**What is required:**
Exact copies of all the lines below are required.
= Beginning of Section =
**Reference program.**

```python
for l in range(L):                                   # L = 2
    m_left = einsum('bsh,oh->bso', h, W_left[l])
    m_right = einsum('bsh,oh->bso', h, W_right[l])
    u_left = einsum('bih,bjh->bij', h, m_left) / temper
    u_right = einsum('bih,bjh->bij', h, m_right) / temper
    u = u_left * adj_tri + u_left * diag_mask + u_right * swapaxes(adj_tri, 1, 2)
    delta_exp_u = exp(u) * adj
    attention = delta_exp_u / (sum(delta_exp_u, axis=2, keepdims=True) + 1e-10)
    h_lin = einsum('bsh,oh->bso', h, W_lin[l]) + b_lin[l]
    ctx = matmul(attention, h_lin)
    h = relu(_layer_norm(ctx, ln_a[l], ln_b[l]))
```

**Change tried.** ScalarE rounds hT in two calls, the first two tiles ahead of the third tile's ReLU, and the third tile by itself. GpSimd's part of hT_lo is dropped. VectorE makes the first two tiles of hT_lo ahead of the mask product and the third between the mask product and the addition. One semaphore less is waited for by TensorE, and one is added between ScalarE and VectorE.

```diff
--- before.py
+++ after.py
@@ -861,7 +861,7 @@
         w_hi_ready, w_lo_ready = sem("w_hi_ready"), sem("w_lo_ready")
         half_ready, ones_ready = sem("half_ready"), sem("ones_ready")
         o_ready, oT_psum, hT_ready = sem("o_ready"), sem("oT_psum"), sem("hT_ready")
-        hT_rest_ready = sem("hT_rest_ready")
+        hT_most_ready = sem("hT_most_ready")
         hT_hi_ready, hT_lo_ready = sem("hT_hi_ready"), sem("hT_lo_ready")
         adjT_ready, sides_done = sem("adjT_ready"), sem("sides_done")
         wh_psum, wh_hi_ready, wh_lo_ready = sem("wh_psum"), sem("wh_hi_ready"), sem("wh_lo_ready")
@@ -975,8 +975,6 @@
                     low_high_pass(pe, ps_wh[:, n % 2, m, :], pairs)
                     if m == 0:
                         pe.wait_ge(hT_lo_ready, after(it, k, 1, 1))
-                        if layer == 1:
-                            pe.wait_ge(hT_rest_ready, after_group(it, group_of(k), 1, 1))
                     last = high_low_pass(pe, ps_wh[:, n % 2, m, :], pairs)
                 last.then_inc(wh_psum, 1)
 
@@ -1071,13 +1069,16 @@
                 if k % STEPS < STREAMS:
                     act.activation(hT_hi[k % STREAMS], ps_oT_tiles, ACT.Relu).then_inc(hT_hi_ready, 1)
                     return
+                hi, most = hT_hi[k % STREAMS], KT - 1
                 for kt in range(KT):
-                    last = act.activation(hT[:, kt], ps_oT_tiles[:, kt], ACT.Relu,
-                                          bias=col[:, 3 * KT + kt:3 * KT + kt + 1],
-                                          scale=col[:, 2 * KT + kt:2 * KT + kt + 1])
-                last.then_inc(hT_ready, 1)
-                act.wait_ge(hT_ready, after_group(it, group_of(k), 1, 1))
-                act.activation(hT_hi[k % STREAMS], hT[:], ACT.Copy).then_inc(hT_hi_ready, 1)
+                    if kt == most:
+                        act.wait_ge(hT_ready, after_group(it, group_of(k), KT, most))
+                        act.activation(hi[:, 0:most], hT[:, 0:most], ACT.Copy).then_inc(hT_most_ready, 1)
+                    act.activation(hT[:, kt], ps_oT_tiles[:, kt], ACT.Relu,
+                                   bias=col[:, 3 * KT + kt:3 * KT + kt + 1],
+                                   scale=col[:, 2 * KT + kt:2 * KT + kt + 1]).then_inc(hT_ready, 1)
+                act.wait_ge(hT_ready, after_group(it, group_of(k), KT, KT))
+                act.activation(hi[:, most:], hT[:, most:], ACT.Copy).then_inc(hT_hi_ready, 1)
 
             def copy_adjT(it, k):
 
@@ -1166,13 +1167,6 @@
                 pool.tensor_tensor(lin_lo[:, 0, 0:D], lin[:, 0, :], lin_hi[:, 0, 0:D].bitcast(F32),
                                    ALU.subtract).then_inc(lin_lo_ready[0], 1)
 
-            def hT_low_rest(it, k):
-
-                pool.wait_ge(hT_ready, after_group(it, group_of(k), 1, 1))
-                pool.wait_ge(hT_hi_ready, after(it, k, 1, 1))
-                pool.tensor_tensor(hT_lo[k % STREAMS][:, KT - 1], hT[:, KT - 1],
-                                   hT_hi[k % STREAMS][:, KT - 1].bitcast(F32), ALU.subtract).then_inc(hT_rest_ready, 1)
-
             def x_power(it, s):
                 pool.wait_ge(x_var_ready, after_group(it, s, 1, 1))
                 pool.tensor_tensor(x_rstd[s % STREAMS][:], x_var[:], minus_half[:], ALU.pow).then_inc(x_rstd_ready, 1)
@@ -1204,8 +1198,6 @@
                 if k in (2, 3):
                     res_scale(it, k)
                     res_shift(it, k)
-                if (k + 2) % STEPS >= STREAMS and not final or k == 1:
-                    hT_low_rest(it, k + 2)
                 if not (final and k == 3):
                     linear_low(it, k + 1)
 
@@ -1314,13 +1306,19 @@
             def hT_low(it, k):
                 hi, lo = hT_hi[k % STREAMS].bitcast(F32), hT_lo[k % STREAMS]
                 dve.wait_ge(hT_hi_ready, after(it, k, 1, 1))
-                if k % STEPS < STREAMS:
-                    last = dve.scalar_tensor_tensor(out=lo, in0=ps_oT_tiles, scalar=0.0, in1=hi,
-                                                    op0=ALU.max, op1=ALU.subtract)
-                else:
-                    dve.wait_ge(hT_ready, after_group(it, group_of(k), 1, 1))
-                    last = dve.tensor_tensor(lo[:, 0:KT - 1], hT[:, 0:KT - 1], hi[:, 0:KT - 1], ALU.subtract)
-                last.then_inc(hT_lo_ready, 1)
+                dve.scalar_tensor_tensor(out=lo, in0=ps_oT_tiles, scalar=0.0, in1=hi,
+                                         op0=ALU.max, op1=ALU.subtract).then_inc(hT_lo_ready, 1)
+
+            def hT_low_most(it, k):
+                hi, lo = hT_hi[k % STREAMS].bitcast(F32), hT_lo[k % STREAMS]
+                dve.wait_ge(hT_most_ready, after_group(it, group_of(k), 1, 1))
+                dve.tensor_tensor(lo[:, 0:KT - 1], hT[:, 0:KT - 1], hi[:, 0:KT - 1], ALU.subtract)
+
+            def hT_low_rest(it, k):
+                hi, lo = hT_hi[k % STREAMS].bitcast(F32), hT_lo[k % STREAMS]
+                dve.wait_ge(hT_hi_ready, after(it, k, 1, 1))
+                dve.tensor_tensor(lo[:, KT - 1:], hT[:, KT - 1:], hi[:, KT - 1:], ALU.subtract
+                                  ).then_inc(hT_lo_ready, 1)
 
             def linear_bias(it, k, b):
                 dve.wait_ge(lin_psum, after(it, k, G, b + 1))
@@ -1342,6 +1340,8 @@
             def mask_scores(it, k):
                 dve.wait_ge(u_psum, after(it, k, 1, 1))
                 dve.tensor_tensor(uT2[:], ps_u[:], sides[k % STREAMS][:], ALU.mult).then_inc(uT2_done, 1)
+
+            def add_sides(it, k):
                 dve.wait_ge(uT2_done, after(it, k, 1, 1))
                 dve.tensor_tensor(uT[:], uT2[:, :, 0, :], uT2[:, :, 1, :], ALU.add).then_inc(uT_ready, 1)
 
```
= End of Section =
**Solution:**
**Reference program.**

```python
for l in range(L):                                   # L = 2
    m_left = einsum('bsh,oh->bso', h, W_left[l])
    m_right = einsum('bsh,oh->bso', h, W_right[l])
    u_left = einsum('bih,bjh->bij', h, m_left) / temper
    u_right = einsum('bih,bjh->bij', h, m_right) / temper
    u = u_left * adj_tri + u_left * diag_mask + u_right * swapaxes(adj_tri, 1, 2)
    delta_exp_u = exp(u) * adj
    attention = delta_exp_u / (sum(delta_exp_u, axis=2, keepdims=True) + 1e-10)
    h_lin = einsum('bsh,oh->bso', h, W_lin[l]) + b_lin[l]
    ctx = matmul(attention, h_lin)
    h = relu(_layer_norm(ctx, ln_a[l], ln_b[l]))
```

**Change tried.** ScalarE rounds hT in two calls, the first two tiles ahead of the third tile's ReLU, and the third tile by itself. GpSimd's part of hT_lo is dropped. VectorE makes the first two tiles of hT_lo ahead of the mask product and the third between the mask product and the addition. One semaphore less is waited for by TensorE, and one is added between ScalarE and VectorE.

```diff
--- before.py
+++ after.py
@@ -861,7 +861,7 @@
         w_hi_ready, w_lo_ready = sem("w_hi_ready"), sem("w_lo_ready")
         half_ready, ones_ready = sem("half_ready"), sem("ones_ready")
         o_ready, oT_psum, hT_ready = sem("o_ready"), sem("oT_psum"), sem("hT_ready")
-        hT_rest_ready = sem("hT_rest_ready")
+        hT_most_ready = sem("hT_most_ready")
         hT_hi_ready, hT_lo_ready = sem("hT_hi_ready"), sem("hT_lo_ready")
         adjT_ready, sides_done = sem("adjT_ready"), sem("sides_done")
         wh_psum, wh_hi_ready, wh_lo_ready = sem("wh_psum"), sem("wh_hi_ready"), sem("wh_lo_ready")
@@ -975,8 +975,6 @@
                     low_high_pass(pe, ps_wh[:, n % 2, m, :], pairs)
                     if m == 0:
                         pe.wait_ge(hT_lo_ready, after(it, k, 1, 1))
-                        if layer == 1:
-                            pe.wait_ge(hT_rest_ready, after_group(it, group_of(k), 1, 1))
                     last = high_low_pass(pe, ps_wh[:, n % 2, m, :], pairs)
                 last.then_inc(wh_psum, 1)
 
@@ -1071,13 +1069,16 @@
                 if k % STEPS < STREAMS:
                     act.activation(hT_hi[k % STREAMS], ps_oT_tiles, ACT.Relu).then_inc(hT_hi_ready, 1)
                     return
+                hi, most = hT_hi[k % STREAMS], KT - 1
                 for kt in range(KT):
-                    last = act.activation(hT[:, kt], ps_oT_tiles[:, kt], ACT.Relu,
-                                          bias=col[:, 3 * KT + kt:3 * KT + kt + 1],
-                                          scale=col[:, 2 * KT + kt:2 * KT + kt + 1])
-                last.then_inc(hT_ready, 1)
-                act.wait_ge(hT_ready, after_group(it, group_of(k), 1, 1))
-                act.activation(hT_hi[k % STREAMS], hT[:], ACT.Copy).then_inc(hT_hi_ready, 1)
+                    if kt == most:
+                        act.wait_ge(hT_ready, after_group(it, group_of(k), KT, most))
+                        act.activation(hi[:, 0:most], hT[:, 0:most], ACT.Copy).then_inc(hT_most_ready, 1)
+                    act.activation(hT[:, kt], ps_oT_tiles[:, kt], ACT.Relu,
+                                   bias=col[:, 3 * KT + kt:3 * KT + kt + 1],
+                                   scale=col[:, 2 * KT + kt:2 * KT + kt + 1]).then_inc(hT_ready, 1)
+                act.wait_ge(hT_ready, after_group(it, group_of(k), KT, KT))
+                act.activation(hi[:, most:], hT[:, most:], ACT.Copy).then_inc(hT_hi_ready, 1)
 
             def copy_adjT(it, k):
 
@@ -1166,13 +1167,6 @@
                 pool.tensor_tensor(lin_lo[:, 0, 0:D], lin[:, 0, :], lin_hi[:, 0, 0:D].bitcast(F32),
                                    ALU.subtract).then_inc(lin_lo_ready[0], 1)
 
-            def hT_low_rest(it, k):
-
-                pool.wait_ge(hT_ready, after_group(it, group_of(k), 1, 1))
-                pool.wait_ge(hT_hi_ready, after(it, k, 1, 1))
-                pool.tensor_tensor(hT_lo[k % STREAMS][:, KT - 1], hT[:, KT - 1],
-                                   hT_hi[k % STREAMS][:, KT - 1].bitcast(F32), ALU.subtract).then_inc(hT_rest_ready, 1)
-
             def x_power(it, s):
                 pool.wait_ge(x_var_ready, after_group(it, s, 1, 1))
                 pool.tensor_tensor(x_rstd[s % STREAMS][:], x_var[:], minus_half[:], ALU.pow).then_inc(x_rstd_ready, 1)
@@ -1204,8 +1198,6 @@
                 if k in (2, 3):
                     res_scale(it, k)
                     res_shift(it, k)
-                if (k + 2) % STEPS >= STREAMS and not final or k == 1:
-                    hT_low_rest(it, k + 2)
                 if not (final and k == 3):
                     linear_low(it, k + 1)
 
@@ -1314,13 +1306,19 @@
             def hT_low(it, k):
                 hi, lo = hT_hi[k % STREAMS].bitcast(F32), hT_lo[k % STREAMS]
                 dve.wait_ge(hT_hi_ready, after(it, k, 1, 1))
-                if k % STEPS < STREAMS:
-                    last = dve.scalar_tensor_tensor(out=lo, in0=ps_oT_tiles, scalar=0.0, in1=hi,
-                                                    op0=ALU.max, op1=ALU.subtract)
-                else:
-                    dve.wait_ge(hT_ready, after_group(it, group_of(k), 1, 1))
-                    last = dve.tensor_tensor(lo[:, 0:KT - 1], hT[:, 0:KT - 1], hi[:, 0:KT - 1], ALU.subtract)
-                last.then_inc(hT_lo_ready, 1)
+                dve.scalar_tensor_tensor(out=lo, in0=ps_oT_tiles, scalar=0.0, in1=hi,
+                                         op0=ALU.max, op1=ALU.subtract).then_inc(hT_lo_ready, 1)
+
+            def hT_low_most(it, k):
+                hi, lo = hT_hi[k % STREAMS].bitcast(F32), hT_lo[k % STREAMS]
+                dve.wait_ge(hT_most_ready, after_group(it, group_of(k), 1, 1))
+                dve.tensor_tensor(lo[:, 0:KT - 1], hT[:, 0:KT - 1], hi[:, 0:KT - 1], ALU.subtract)
+
+            def hT_low_rest(it, k):
+                hi, lo = hT_hi[k % STREAMS].bitcast(F32), hT_lo[k % STREAMS]
+                dve.wait_ge(hT_hi_ready, after(it, k, 1, 1))
+                dve.tensor_tensor(lo[:, KT - 1:], hT[:, KT - 1:], hi[:, KT - 1:], ALU.subtract
+                                  ).then_inc(hT_lo_ready, 1)
 
             def linear_bias(it, k, b):
                 dve.wait_ge(lin_psum, after(it, k, G, b + 1))
@@ -1342,6 +1340,8 @@
             def mask_scores(it, k):
                 dve.wait_ge(u_psum, after(it, k, 1, 1))
                 dve.tensor_tensor(uT2[:], ps_u[:], sides[k % STREAMS][:], ALU.mult).then_inc(uT2_done, 1)
+
+            def add_sides(it, k):
                 dve.wait_ge(uT2_done, after(it, k, 1, 1))
                 dve.tensor_tensor(uT[:], uT2[:, :, 0, :], uT2[:, :, 1, :], ALU.add).then_inc(uT_ready, 1)
 
```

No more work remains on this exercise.